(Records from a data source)
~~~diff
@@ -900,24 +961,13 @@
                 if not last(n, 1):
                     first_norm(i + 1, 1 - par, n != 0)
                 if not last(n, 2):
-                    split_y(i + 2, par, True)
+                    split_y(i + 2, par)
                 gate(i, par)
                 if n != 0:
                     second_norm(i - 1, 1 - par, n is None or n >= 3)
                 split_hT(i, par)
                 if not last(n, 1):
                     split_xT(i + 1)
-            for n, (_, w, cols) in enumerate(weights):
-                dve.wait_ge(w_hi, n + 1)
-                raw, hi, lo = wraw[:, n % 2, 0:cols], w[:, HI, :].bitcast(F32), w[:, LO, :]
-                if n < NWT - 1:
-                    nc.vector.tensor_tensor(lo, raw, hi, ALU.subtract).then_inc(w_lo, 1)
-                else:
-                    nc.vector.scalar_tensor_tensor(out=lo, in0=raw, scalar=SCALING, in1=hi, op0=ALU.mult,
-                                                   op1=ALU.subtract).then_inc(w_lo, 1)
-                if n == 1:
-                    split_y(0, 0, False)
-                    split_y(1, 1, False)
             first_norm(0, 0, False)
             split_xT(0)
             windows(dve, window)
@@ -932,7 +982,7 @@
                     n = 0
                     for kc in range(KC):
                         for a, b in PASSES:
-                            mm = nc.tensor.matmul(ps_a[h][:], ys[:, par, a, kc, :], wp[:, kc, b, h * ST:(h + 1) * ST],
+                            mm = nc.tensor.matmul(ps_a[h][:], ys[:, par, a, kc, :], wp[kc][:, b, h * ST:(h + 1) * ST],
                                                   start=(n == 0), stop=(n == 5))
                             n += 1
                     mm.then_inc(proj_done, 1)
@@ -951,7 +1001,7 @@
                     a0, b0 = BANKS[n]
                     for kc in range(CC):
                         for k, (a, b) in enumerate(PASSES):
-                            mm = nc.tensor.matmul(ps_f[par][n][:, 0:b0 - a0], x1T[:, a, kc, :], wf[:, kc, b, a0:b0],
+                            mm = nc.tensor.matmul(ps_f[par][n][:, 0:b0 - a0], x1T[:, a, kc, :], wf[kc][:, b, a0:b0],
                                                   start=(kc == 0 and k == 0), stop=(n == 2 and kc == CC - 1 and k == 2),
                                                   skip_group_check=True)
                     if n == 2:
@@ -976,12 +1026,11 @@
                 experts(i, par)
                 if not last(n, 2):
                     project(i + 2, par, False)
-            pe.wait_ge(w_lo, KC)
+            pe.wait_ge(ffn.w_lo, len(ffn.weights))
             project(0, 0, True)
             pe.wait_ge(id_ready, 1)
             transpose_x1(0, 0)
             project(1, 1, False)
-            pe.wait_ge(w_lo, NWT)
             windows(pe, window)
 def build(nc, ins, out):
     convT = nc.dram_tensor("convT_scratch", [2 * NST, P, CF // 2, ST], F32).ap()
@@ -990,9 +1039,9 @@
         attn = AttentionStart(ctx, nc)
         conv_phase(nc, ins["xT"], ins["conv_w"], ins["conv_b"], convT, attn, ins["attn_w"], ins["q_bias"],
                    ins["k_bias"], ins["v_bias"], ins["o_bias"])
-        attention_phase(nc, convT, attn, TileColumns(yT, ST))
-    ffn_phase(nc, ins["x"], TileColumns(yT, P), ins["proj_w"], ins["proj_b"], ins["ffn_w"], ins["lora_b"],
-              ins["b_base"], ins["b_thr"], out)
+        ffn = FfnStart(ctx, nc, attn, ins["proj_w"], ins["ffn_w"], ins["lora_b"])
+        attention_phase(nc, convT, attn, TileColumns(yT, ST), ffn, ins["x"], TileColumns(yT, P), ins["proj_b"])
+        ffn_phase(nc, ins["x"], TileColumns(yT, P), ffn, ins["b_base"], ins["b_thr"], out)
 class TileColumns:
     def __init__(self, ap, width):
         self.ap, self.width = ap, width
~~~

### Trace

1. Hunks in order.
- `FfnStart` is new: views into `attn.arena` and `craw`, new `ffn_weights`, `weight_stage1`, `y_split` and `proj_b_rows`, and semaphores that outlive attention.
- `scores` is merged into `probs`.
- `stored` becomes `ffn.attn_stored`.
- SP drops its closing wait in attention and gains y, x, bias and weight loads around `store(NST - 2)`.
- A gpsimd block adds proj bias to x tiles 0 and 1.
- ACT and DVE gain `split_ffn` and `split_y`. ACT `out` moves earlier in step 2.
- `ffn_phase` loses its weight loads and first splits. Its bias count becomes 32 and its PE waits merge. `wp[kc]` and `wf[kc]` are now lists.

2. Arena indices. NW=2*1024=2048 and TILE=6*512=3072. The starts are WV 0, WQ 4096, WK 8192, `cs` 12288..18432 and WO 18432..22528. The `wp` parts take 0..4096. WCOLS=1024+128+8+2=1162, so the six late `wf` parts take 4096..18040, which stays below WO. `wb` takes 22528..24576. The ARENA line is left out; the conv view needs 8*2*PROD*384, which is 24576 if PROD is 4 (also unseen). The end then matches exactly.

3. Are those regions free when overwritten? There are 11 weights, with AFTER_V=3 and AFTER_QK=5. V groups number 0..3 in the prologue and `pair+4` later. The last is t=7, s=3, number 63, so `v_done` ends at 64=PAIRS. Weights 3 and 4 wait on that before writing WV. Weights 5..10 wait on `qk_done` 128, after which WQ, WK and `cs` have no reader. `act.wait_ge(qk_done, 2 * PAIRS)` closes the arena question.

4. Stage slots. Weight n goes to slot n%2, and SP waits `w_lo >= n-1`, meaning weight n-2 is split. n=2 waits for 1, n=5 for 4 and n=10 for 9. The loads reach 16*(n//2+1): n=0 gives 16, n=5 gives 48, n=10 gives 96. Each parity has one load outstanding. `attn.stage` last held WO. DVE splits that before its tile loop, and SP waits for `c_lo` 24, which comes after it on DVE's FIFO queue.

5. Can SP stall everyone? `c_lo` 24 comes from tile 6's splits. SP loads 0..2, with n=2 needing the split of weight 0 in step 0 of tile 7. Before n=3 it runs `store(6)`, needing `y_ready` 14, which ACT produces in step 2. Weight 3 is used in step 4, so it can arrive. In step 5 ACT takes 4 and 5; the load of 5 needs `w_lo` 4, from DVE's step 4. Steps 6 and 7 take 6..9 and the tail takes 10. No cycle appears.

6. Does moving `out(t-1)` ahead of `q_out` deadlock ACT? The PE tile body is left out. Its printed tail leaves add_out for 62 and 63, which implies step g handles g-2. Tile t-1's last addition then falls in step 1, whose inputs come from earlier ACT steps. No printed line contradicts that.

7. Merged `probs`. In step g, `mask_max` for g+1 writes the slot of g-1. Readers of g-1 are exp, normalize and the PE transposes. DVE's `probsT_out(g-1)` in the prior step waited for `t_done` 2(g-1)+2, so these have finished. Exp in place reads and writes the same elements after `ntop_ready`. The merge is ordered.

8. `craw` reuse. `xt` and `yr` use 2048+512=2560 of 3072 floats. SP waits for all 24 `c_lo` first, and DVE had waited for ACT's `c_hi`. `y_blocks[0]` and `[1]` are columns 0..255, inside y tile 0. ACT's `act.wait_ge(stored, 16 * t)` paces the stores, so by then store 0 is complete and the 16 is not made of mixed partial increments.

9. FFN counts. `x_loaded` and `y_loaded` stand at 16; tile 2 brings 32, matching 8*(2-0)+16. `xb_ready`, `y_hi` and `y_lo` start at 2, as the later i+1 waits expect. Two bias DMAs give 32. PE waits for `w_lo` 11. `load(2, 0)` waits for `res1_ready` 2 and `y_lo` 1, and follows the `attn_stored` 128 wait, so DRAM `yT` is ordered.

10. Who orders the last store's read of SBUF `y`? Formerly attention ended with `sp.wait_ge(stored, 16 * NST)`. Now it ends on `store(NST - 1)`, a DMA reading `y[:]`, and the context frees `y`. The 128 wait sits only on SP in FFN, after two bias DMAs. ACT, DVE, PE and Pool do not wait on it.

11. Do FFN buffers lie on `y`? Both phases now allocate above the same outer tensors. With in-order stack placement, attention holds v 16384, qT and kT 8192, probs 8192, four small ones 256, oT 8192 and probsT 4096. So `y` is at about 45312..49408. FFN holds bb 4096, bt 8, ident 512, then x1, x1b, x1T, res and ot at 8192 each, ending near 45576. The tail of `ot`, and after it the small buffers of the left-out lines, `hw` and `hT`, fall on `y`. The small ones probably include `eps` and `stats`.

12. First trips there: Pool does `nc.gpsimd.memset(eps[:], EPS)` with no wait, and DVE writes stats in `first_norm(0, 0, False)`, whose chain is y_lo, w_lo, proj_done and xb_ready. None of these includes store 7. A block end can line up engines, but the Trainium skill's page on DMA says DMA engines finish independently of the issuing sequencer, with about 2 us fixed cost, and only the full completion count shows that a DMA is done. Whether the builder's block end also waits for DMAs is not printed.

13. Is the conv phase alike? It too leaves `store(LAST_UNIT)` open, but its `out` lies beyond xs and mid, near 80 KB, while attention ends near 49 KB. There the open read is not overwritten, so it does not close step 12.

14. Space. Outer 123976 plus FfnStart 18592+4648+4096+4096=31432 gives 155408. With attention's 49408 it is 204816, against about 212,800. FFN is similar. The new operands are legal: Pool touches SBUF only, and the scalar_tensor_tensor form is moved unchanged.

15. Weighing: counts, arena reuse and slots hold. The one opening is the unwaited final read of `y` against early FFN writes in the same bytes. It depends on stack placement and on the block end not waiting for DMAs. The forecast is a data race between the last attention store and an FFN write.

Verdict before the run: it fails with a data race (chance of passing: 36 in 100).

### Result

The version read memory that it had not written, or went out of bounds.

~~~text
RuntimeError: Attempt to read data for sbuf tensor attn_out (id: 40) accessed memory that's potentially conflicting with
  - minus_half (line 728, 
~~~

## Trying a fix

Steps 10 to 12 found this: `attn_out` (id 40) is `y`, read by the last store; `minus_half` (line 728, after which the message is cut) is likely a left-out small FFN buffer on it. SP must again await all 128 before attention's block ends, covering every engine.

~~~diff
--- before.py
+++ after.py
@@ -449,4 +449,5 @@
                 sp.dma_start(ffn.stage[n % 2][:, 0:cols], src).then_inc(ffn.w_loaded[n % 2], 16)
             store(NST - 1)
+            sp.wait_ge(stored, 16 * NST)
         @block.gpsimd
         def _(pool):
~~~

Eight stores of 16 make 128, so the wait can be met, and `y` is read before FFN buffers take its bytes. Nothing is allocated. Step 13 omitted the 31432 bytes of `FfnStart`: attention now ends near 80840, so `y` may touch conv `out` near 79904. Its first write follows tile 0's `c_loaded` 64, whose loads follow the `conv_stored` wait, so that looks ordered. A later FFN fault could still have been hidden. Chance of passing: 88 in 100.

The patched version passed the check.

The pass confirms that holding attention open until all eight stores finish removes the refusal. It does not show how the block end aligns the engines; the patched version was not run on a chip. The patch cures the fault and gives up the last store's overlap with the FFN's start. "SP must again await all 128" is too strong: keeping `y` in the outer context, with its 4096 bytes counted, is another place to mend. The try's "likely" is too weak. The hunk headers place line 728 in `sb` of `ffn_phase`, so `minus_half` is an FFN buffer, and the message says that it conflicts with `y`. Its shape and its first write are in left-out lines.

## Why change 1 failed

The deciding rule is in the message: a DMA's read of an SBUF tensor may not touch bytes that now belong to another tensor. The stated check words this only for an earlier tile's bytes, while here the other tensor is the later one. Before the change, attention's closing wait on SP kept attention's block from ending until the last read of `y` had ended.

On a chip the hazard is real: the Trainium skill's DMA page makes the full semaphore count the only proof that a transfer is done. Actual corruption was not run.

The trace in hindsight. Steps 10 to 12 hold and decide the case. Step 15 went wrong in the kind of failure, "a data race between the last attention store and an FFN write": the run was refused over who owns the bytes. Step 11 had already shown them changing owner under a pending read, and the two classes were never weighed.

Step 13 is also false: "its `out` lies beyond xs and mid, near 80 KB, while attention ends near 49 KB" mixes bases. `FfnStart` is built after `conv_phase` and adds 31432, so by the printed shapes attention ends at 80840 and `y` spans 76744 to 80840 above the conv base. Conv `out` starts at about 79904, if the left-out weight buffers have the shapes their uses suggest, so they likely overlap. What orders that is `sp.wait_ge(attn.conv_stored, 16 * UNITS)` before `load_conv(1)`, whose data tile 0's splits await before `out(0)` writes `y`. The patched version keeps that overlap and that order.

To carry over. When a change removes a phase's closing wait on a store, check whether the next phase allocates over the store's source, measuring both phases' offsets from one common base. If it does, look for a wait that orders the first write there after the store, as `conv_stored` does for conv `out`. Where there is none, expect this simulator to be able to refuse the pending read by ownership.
--
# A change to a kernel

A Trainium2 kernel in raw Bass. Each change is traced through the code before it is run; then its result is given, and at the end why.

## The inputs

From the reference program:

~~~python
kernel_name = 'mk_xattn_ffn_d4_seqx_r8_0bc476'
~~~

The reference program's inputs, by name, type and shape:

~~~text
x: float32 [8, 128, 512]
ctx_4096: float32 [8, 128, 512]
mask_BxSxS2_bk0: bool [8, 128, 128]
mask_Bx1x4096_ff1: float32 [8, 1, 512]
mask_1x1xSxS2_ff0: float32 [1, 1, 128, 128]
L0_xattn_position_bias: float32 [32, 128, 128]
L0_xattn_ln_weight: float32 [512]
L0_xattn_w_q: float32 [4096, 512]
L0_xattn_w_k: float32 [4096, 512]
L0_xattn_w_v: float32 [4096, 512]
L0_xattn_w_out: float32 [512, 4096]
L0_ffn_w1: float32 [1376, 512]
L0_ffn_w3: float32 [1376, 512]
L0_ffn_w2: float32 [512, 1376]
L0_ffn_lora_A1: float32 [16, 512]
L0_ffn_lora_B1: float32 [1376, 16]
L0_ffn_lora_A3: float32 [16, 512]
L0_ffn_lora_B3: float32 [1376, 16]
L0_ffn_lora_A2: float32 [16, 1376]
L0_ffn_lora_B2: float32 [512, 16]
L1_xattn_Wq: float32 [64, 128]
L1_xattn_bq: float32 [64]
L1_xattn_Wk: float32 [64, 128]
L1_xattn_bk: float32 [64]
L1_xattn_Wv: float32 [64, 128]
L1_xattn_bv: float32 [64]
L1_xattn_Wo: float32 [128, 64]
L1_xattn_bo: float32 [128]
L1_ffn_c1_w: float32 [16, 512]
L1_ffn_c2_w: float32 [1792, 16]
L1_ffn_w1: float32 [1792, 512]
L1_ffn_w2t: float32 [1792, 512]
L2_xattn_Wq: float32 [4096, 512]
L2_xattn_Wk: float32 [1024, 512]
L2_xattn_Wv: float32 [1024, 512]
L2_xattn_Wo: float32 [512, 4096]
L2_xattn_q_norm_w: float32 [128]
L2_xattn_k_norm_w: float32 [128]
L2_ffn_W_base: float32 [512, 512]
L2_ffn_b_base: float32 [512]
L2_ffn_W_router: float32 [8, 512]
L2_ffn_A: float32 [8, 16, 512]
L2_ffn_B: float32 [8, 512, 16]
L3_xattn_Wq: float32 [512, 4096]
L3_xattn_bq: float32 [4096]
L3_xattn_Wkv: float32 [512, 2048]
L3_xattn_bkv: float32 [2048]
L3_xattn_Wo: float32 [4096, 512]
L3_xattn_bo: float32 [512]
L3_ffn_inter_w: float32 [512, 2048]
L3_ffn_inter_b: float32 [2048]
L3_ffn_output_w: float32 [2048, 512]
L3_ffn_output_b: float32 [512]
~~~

## Problem to solve
Copy the entries above exactly, but only from the line holding "13. Is the conv" through the line holding "14. Space. Outer", both included.

## Written response
13. Is the conv phase alike? It too leaves `store(LAST_UNIT)` open, but its `out` lies beyond xs and mid, near 80 KB, while attention ends near 49 KB. There the open read is not overwritten, so it does not close step 12.

14. Space. Outer 123976 plus FfnStart 18592+4648+4096+4096=31432 gives 155408. With attention's 49408 it is 204816, against about 212,800. FFN is similar. The new operands are legal: Pool touches SBUF only, and the scalar_tensor_tensor form is moved unchanged.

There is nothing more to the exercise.